# [What the task requires]
Look through the material that follows and show every line with the string "ExitStack".

# [Data supplied]
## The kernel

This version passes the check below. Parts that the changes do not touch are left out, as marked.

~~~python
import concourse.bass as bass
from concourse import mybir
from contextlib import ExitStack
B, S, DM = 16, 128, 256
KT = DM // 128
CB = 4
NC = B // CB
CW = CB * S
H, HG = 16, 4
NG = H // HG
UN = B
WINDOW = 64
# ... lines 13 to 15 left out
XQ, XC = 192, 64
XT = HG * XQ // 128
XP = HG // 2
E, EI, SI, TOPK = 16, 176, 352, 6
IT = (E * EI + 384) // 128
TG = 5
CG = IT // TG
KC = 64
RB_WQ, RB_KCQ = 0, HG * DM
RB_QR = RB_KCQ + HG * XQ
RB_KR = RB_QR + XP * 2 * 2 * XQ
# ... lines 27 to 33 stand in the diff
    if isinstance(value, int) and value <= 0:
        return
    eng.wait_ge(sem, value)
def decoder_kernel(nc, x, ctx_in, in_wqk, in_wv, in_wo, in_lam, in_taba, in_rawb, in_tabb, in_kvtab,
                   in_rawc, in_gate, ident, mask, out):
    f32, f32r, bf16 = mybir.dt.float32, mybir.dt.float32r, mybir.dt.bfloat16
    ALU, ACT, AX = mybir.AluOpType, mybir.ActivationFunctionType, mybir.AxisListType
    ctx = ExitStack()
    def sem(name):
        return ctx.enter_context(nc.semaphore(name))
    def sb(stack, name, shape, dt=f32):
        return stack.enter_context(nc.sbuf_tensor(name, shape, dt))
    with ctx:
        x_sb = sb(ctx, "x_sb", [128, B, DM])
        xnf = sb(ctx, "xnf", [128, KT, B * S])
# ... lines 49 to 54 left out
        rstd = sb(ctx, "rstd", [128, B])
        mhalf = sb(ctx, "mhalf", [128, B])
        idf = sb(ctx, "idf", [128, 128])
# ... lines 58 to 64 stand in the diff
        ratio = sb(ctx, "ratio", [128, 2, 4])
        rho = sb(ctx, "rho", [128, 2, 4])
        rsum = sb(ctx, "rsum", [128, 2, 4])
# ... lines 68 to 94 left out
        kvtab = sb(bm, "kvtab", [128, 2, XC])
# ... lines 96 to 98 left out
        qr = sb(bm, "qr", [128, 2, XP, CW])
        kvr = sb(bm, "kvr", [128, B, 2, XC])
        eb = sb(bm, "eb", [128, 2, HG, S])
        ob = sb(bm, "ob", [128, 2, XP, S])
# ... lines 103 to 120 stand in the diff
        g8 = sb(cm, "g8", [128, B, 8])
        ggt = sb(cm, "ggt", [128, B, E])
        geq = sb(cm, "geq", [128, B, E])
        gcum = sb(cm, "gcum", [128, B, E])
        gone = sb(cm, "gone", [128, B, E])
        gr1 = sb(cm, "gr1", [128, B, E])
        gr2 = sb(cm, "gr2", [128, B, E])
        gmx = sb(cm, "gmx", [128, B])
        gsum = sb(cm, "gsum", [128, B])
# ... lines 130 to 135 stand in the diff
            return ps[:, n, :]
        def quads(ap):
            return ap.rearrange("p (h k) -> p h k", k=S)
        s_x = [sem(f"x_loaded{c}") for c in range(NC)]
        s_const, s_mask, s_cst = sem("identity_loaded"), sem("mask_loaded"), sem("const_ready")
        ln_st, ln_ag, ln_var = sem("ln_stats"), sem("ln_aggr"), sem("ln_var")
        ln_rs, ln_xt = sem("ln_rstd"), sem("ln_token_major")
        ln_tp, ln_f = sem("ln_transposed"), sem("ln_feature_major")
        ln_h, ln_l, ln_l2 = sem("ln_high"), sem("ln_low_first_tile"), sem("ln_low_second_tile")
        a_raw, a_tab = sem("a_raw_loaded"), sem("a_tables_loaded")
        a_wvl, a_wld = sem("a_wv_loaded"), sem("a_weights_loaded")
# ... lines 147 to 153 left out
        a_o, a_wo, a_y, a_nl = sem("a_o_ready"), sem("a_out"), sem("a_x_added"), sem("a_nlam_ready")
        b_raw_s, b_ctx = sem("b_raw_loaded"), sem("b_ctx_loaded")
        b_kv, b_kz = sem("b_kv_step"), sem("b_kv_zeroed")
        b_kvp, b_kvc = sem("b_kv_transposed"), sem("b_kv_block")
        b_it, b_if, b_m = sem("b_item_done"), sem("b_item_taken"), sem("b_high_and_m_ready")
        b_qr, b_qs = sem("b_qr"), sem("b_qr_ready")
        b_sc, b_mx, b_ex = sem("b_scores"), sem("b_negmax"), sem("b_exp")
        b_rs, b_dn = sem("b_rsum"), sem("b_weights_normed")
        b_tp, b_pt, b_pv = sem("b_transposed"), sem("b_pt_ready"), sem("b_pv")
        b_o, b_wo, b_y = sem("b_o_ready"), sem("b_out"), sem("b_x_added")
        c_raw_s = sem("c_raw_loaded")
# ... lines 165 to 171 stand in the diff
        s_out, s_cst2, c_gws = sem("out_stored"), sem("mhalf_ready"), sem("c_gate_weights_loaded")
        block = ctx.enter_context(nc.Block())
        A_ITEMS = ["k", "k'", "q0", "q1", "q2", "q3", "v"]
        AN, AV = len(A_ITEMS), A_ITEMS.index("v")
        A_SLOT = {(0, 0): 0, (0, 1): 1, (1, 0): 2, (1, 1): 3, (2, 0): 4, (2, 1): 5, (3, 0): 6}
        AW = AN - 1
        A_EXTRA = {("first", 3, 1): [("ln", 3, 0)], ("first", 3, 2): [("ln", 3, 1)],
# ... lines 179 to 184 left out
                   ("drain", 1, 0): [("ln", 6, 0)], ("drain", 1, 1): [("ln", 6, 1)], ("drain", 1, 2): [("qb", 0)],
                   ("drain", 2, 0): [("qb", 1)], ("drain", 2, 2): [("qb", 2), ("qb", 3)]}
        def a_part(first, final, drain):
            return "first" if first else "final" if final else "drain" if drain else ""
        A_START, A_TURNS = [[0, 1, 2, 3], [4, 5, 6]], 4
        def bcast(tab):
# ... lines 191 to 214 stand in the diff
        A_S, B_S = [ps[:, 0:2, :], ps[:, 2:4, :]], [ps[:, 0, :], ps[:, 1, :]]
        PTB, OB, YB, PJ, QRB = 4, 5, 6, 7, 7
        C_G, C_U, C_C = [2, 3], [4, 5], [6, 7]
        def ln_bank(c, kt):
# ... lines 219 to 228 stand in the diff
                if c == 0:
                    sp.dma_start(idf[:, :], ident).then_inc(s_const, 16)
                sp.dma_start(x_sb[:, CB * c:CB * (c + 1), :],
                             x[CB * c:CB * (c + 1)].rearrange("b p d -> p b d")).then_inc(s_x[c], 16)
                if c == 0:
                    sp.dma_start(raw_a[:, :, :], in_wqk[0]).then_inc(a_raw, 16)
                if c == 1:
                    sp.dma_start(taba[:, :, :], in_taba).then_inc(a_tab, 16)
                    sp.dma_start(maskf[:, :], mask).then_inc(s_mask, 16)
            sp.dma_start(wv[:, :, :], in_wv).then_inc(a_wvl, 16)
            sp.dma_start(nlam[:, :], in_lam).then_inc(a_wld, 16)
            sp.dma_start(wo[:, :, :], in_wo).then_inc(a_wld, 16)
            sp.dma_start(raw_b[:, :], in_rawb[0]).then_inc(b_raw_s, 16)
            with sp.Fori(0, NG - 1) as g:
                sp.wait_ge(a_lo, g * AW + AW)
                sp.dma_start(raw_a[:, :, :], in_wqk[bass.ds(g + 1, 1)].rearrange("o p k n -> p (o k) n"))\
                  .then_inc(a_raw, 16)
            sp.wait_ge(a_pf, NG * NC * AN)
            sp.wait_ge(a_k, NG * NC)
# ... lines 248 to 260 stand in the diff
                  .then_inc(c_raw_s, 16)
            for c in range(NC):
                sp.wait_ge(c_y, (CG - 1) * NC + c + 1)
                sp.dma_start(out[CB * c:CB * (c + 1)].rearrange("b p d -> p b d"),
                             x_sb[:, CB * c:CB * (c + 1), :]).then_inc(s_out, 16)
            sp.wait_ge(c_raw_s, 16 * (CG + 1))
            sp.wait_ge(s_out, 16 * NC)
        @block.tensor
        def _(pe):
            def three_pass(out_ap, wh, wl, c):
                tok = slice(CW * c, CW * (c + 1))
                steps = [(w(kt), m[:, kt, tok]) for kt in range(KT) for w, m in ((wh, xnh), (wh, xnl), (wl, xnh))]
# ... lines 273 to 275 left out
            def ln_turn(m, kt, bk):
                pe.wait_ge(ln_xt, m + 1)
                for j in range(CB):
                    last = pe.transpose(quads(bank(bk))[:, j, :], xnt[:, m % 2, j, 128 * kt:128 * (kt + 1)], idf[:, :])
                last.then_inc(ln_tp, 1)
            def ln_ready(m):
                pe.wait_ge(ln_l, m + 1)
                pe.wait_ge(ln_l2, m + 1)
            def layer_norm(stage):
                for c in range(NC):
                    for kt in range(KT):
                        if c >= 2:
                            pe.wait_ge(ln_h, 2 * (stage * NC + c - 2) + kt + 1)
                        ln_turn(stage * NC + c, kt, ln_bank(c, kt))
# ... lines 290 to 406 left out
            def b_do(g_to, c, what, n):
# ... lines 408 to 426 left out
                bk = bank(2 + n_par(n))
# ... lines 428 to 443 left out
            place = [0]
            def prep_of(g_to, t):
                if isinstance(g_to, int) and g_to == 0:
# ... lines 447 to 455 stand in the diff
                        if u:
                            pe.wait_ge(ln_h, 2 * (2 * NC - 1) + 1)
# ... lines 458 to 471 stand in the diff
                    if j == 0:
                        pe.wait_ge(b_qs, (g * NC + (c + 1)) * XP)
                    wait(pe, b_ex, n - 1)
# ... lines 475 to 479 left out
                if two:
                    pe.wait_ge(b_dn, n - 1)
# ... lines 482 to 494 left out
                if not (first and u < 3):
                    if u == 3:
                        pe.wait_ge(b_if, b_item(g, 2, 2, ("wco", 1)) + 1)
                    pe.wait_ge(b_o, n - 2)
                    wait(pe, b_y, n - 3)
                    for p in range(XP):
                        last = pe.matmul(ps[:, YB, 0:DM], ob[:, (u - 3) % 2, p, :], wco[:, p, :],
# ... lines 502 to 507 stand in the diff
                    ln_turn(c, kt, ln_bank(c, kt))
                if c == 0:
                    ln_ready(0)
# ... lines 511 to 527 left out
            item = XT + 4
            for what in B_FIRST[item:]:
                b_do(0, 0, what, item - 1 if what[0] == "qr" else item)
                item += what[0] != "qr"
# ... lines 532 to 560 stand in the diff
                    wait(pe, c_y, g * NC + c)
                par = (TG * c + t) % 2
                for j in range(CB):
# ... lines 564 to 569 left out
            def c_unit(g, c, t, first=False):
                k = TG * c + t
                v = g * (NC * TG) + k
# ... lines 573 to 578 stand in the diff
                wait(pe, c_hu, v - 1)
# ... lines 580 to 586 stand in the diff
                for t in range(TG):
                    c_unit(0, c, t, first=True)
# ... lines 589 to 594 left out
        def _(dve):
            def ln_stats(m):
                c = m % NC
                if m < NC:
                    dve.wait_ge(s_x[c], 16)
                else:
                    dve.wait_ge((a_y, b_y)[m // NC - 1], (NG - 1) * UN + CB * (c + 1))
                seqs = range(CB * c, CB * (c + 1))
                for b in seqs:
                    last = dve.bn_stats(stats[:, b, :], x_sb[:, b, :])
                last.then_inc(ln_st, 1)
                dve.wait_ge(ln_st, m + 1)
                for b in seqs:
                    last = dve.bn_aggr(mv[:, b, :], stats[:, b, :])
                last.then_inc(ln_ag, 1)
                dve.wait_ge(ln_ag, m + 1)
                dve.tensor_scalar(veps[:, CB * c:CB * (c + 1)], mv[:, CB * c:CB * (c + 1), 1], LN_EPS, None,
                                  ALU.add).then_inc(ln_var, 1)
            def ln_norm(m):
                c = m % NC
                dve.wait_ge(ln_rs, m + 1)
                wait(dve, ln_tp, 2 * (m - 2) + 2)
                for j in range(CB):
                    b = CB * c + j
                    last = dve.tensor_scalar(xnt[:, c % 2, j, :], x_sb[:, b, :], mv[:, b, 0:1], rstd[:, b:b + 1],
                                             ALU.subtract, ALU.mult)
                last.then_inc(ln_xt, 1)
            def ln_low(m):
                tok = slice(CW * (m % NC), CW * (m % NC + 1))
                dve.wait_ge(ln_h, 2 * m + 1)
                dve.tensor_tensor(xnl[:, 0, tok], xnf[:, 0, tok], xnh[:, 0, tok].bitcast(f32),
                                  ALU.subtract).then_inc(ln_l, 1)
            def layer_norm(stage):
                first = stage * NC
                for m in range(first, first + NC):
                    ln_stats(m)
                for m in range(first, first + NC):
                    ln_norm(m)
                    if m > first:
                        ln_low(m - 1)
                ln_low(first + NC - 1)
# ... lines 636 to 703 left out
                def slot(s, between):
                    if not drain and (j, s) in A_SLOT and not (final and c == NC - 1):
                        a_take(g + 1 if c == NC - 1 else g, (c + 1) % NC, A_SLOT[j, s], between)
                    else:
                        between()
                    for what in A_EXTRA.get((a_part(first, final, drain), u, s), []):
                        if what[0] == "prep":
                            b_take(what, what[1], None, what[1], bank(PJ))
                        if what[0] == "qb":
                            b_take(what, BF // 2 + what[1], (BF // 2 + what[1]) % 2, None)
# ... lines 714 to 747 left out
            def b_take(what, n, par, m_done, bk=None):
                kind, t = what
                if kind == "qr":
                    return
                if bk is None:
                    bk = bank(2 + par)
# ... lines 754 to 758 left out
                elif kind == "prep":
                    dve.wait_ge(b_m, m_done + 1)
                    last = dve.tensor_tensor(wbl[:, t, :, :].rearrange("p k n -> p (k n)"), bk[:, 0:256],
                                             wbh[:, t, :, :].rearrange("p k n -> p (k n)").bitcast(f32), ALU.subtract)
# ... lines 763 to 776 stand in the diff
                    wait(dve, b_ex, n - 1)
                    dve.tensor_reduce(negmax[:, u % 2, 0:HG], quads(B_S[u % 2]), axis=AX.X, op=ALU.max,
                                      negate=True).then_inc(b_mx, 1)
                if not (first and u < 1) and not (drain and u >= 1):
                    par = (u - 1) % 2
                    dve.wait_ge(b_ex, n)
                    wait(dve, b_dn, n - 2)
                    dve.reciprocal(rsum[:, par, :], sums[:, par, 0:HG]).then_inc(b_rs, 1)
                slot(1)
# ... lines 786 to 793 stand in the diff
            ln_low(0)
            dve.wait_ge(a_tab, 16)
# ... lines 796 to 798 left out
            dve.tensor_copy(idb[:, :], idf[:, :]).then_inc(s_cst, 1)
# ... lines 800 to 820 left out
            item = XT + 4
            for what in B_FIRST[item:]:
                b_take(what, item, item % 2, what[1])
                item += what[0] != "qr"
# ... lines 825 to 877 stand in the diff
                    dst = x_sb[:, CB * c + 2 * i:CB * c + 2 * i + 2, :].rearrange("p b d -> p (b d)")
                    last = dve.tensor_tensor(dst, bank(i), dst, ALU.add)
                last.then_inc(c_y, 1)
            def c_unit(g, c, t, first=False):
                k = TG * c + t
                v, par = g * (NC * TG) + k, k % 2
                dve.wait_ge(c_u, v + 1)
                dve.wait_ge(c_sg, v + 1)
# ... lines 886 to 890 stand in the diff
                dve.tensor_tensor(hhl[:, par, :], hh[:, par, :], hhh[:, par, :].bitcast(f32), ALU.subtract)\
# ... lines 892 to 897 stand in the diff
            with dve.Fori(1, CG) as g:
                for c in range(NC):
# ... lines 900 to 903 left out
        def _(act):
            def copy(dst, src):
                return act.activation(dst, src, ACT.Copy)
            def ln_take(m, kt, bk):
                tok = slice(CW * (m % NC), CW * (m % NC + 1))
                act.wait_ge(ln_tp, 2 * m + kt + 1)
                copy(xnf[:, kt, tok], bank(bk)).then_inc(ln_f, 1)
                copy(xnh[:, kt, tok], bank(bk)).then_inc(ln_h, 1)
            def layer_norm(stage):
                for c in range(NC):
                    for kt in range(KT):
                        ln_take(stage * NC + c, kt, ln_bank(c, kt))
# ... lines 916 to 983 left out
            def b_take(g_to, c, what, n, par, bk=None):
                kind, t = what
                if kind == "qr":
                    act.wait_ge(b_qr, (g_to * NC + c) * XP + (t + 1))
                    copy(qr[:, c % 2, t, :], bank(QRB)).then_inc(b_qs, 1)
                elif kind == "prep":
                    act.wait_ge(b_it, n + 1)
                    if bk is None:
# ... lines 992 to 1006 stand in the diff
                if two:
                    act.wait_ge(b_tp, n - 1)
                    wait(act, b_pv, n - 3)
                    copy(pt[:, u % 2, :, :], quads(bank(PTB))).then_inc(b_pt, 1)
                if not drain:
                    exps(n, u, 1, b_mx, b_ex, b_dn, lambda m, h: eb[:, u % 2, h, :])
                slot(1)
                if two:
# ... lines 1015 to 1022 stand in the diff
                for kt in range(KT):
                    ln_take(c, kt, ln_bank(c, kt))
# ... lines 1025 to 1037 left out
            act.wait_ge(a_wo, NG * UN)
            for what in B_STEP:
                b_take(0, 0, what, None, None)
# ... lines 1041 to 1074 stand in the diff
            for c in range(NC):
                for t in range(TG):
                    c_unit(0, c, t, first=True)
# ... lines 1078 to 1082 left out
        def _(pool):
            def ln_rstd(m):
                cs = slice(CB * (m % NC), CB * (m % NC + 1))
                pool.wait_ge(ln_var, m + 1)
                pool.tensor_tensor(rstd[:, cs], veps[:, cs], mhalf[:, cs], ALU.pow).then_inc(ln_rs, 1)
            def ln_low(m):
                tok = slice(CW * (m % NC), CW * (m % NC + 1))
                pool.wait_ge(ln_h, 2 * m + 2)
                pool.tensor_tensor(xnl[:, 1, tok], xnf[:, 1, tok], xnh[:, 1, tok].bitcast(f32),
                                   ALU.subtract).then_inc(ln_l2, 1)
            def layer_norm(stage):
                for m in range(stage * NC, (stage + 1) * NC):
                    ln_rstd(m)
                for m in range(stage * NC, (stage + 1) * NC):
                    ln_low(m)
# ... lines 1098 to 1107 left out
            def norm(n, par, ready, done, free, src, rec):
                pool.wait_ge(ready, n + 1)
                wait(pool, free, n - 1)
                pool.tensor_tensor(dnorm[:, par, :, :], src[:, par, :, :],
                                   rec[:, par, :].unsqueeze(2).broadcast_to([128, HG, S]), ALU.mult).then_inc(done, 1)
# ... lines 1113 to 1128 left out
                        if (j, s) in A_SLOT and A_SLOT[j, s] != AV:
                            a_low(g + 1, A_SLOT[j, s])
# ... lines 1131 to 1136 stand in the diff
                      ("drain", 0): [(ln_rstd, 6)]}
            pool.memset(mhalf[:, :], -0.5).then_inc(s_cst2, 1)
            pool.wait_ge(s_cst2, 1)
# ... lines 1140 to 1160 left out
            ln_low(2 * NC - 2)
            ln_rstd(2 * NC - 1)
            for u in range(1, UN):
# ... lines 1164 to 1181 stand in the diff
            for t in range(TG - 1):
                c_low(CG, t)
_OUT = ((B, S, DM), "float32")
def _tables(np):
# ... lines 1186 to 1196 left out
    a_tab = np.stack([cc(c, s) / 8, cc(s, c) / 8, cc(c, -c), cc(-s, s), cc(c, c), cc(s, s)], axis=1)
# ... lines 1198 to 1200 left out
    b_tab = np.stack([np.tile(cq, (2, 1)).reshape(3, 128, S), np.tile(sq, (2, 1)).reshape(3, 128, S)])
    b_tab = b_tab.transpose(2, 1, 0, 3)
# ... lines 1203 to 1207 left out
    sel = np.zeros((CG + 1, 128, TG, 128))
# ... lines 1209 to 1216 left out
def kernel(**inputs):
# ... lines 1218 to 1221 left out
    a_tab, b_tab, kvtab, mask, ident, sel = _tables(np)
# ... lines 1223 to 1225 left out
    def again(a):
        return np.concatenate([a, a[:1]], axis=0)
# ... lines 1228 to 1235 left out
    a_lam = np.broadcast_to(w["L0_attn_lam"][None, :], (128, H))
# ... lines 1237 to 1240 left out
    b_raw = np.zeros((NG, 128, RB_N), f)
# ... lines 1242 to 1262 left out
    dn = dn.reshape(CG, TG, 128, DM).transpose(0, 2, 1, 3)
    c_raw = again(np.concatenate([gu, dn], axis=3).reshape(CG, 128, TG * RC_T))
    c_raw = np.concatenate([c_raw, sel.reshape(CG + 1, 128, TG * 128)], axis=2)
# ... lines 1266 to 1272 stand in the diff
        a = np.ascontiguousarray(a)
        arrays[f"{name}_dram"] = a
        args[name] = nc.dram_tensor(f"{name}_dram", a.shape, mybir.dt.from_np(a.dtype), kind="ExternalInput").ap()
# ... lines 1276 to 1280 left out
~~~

# [Exercise solution]
from contextlib import ExitStack
    ctx = ExitStack()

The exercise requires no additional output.